Political cartoon depicting the Afghan Emir Sher Ali with his "friends" the Russian Bear and British Lion (1878). The Great Game saw the rise of systematic espionage and surveillance throughout the region by both powers

Modern tactics of espionage and dedicated government intelligence agencies developed over the course of the late-19th century. A key background to this development was the Great Game – the strategic rivalry and conflict between the British Empire and the Russian Empire throughout Central Asia between 1830 and 1895. To counter Russian ambitions in the region and the potential threat it posed to the British position in India, the Indian Civil Service built up a system of surveillance, intelligence and counterintelligence. The existence of this shadowy conflict was popularized in Rudyard Kipling's famous spy book, Kim (1901), where he portrayed the Great Game (a phrase Kipling popularized) as an espionage and intelligence conflict that "never ceases, day or night".

The establishment of dedicated intelligence and counterintelligence organizations had much to do with the colonial rivalries between the major European powers and to the accelerating development of military technology. As espionage became more widely used, it became imperative to expand the role of existing police and internal security forces into a role of detecting and countering foreign spies.
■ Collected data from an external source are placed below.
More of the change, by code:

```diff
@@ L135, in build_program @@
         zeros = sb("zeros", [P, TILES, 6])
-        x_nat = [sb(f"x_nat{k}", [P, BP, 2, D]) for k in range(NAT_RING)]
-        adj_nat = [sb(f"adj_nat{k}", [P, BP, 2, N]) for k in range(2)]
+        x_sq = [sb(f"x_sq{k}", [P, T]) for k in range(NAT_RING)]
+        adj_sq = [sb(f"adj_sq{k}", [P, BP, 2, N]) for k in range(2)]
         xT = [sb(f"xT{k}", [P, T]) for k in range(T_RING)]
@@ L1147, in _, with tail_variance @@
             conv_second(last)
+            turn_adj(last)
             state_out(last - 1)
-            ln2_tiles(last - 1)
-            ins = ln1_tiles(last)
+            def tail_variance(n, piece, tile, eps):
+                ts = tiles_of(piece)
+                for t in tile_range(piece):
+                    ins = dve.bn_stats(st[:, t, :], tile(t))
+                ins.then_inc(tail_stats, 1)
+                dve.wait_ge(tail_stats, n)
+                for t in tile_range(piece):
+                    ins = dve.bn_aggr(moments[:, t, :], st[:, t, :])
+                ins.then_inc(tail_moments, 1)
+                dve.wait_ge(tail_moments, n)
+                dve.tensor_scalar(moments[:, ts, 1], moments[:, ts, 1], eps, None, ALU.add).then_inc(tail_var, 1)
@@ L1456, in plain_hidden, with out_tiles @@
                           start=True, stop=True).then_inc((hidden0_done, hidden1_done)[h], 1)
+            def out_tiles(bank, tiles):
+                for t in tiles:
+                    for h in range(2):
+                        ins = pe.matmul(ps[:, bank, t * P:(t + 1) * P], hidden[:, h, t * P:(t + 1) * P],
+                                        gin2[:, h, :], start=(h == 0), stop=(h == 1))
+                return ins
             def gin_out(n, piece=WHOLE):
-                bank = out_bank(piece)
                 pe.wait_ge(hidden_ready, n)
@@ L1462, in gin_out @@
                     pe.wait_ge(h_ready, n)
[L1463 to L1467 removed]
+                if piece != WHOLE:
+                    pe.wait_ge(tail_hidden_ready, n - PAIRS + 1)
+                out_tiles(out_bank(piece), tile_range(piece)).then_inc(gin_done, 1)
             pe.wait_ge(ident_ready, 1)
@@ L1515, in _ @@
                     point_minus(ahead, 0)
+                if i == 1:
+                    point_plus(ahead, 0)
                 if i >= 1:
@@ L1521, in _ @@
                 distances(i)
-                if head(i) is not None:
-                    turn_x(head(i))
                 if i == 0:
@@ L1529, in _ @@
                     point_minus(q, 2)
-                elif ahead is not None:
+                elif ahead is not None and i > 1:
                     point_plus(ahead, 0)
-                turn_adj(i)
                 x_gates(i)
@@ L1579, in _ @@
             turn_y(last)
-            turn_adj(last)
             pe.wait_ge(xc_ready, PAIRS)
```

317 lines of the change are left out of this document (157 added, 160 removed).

The Evidenzbureau (founded in the Austrian Empire in 1850) had the role from the late-19th century of countering the actions of the Pan-Slavist movement operating out of Serbia.

After the fallout from the Dreyfus affair of 1894–1906 in France, responsibility for French military counter-espionage passed in 1899 to the Sûreté générale—an agency originally responsible for order enforcement and public safety—and overseen by the Ministry of the Interior.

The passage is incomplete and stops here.